Remember a while ago when I mentioned it was marathon season?
Well, it seems my marathon went missing.
I looked all over London for it… from Tower Bridge to the Battersea Power Station, and I couldn’t find it anywhere.
I looked around the British Museum and the Tate Modern but, nope, no marathon there.
I walked through Canary Wharf, through Soho, up to The Mall, around Buckingham Palace and, still, no marathon.
Somewhere around Richmond, I saw some runners. “Hey, maybe they know where the marathon’s gone”, I thought.
I followed them into Richmond Park, but they soon disappeared over the horizon.
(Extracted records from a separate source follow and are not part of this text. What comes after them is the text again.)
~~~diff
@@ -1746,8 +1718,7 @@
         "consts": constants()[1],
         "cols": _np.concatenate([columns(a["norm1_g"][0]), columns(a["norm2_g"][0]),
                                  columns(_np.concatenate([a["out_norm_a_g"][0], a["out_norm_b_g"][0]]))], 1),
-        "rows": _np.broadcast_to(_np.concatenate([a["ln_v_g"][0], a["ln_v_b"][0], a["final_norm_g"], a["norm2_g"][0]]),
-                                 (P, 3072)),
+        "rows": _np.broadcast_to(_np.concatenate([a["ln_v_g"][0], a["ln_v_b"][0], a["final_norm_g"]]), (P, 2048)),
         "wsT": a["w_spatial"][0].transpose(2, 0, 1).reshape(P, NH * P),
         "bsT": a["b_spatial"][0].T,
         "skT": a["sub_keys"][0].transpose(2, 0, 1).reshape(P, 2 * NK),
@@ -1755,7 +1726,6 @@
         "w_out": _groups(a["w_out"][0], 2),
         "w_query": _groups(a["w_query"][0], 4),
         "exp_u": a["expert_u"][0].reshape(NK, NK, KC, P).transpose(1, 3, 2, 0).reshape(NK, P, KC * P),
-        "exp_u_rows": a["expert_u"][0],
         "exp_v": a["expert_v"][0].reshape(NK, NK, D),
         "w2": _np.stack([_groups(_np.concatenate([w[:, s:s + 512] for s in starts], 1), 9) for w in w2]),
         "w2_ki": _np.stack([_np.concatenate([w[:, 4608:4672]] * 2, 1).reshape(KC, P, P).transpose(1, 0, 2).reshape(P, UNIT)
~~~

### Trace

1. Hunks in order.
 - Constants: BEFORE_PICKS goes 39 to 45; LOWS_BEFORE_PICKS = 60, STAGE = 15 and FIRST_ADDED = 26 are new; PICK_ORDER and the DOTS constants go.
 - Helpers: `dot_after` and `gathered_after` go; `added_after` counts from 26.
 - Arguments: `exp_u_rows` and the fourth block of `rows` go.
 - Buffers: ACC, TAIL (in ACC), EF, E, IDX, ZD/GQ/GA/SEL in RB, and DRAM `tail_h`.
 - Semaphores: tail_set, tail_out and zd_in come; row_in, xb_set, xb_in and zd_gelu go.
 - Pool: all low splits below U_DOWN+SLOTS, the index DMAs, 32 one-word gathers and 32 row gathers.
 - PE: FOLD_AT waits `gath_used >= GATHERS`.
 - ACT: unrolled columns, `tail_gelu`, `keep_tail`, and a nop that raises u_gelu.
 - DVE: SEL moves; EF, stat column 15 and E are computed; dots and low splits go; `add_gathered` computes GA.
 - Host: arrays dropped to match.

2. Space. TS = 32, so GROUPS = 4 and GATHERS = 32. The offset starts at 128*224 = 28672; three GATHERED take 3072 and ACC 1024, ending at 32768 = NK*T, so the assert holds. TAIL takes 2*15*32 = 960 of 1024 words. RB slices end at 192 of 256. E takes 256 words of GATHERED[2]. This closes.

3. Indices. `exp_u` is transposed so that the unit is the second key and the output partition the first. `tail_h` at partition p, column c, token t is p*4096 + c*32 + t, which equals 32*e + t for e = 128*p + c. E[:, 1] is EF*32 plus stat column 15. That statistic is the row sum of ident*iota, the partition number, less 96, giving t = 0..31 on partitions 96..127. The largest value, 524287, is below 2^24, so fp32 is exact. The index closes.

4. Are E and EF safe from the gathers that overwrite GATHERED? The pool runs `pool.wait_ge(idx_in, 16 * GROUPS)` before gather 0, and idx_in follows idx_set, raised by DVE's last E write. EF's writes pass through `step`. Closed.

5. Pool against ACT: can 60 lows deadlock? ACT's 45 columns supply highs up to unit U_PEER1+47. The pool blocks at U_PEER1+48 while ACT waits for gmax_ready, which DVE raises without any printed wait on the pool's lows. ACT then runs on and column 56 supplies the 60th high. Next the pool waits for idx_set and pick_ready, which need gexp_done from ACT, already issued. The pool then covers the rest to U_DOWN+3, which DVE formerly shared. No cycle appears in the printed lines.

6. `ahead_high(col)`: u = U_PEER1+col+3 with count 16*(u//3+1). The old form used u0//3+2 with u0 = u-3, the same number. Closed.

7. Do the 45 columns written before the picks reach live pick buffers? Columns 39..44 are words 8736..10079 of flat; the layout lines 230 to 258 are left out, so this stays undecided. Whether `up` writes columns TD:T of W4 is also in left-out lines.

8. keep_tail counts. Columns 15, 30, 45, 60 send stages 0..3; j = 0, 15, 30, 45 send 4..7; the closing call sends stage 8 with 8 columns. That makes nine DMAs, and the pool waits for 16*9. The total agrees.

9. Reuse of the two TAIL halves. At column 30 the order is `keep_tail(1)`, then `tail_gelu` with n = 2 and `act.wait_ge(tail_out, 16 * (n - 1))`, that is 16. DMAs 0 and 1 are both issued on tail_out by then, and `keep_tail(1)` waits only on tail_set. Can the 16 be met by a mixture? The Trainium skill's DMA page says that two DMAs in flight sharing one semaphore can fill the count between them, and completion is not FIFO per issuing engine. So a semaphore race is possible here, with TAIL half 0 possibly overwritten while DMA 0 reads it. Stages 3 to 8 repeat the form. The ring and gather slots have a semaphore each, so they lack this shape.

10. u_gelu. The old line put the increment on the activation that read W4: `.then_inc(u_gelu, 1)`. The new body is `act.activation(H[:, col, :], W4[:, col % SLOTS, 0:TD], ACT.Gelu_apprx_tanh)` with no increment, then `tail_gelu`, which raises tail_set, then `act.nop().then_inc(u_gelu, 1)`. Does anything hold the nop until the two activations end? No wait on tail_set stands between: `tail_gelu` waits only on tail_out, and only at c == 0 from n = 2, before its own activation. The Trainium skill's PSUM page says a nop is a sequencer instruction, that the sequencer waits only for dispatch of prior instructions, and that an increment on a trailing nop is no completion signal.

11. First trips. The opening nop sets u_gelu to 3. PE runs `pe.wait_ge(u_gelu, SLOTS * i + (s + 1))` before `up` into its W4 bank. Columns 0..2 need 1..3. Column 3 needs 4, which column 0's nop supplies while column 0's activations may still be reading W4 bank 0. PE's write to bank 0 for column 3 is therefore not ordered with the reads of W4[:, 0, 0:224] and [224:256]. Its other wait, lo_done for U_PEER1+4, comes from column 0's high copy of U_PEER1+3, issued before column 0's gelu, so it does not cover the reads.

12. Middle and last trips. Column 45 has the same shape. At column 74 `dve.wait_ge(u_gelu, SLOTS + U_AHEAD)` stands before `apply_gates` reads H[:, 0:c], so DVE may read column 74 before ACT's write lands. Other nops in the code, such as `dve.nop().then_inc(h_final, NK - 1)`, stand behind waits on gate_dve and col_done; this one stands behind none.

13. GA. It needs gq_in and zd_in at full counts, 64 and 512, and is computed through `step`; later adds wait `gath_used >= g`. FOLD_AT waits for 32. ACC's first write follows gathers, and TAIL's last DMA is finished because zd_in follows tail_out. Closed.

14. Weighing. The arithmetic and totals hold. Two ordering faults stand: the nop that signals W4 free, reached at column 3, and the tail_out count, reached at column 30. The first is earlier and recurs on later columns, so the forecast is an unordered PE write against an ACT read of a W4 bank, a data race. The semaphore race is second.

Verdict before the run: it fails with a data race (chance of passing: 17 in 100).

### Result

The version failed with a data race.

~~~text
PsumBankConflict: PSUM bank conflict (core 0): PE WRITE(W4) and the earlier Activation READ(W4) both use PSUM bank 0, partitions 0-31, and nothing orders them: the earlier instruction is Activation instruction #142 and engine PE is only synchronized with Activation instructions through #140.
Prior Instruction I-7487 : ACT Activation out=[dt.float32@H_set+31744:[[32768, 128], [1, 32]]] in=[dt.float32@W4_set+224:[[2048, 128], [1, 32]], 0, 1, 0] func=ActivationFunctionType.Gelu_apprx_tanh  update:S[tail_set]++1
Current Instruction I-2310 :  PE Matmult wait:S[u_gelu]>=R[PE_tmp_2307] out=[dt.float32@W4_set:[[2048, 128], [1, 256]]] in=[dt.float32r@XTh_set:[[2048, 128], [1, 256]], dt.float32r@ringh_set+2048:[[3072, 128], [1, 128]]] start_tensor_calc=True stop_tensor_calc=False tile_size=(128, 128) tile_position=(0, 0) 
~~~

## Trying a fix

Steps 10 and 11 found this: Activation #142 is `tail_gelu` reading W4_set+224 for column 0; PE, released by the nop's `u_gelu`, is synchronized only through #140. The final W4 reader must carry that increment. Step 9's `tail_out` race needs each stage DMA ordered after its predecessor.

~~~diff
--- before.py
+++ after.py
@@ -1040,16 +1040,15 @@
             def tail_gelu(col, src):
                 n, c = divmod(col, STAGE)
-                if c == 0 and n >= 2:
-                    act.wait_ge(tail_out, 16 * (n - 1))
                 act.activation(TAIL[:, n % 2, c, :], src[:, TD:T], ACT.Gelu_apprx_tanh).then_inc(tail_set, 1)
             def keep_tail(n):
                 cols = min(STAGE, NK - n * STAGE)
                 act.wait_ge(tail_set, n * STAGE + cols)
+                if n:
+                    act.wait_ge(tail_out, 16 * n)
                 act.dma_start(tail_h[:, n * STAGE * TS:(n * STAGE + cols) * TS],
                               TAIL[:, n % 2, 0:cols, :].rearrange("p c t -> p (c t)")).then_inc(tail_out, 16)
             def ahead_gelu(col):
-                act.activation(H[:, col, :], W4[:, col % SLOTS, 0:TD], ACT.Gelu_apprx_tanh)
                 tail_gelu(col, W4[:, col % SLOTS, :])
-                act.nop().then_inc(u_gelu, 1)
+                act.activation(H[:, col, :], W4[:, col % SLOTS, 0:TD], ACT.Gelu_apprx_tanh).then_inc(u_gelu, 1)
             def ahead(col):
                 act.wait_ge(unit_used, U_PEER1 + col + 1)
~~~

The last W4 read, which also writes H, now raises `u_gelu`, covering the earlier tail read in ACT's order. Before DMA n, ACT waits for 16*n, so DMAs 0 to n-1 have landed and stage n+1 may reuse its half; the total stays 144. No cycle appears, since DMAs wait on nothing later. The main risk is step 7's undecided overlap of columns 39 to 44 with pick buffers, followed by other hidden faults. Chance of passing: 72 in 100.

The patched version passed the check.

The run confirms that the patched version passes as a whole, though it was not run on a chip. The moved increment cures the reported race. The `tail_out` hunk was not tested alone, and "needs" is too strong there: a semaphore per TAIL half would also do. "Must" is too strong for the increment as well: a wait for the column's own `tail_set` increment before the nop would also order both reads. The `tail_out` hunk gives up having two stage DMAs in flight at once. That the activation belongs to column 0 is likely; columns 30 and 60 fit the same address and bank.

I stopped to look at a herd of deer.
“Do you know where the marathon went?” I asked.
They just blinked back at me and turned away.
I left Richmond Park and entered Wimbledon Common, thinking maybe I’d find my marathon there, but it was still nowhere to be found.
Fully exhausted, I did what any thinking person would do. I went to the pub to have a pint.
In case you haven’t already noticed, I missed a run in London thanks to my recent foot injury.
At my last physio appointment before flying out, I asked my physiotherapist to level with me.
“So,” I asked, “what do you think? Can I run London?”
“Well, you could, but you won’t walk for at least a week after.”
Fully enabled, I tried smuggling my running shoes in my suitcase.
Unfortunately, I got caught by the no-fun-police (aka my husband).
“What are those?” he asked.
“Umm, just shoes,” I replied, quickly zipping up my suitcase.
“Sensible walking shoes for people with busted feet.”
“They’re running shoes, aren’t they?”
He unzipped my suitcase, and removed my running shoes. “No running, Fleck. You don’t want to injure yourself any more. Don’t you want to run your other races this year?”
“Bu… but… but, London…”
He handed me my shoes, and put a hand on my shoulder. “If you run, and you get hurt, you’re going to ruin your vacation. What will you do if you can’t walk? Do you want to spend your holiday sitting in our friend’s flat nursing a busted foot?”
I snuffled and put the shoes back in the closet. “No.”
I spent most of our flight telling myself it was okay to miss the run. I reminded myself that I had other races lined up this summer, that I could run London another year, that I’d still have fun on our vacation even if I didn’t run.
None of it was helping my mood.
On what would have been run day, we woke up to a rare sunny London morning. Our friend’s flat was flooded in light.
“So, what do you guys want to do today, then?” Our friend asked.
“Run,” I growled.
My husband shook his head and snickered. “It’s a nice day. Let’s walk about the city and see where we end up.”
And so we did.
We walked the length and breadth of Central London, through 2 parks, past castles, in and out of museums and shops and, of course, a few pubs along the way. We walked for so long that before we knew it, the day was done and we were sitting in a pub in Wimbledon.
“What a marathon that was,” our friend said.
When we got home, my friend’s words still rang in my mind, so I went to the computer, and retraced our steps around the city. To my shock, we’d actually walked a marathon.
Case of the missing marathon closed, I laced up my shoes and went for a quick 5K around the neighborhood.
Afterwards, I poured myself a pint of ale, put my feet up, and celebrated my many marathons to come.
Happy National Running Day, everyone.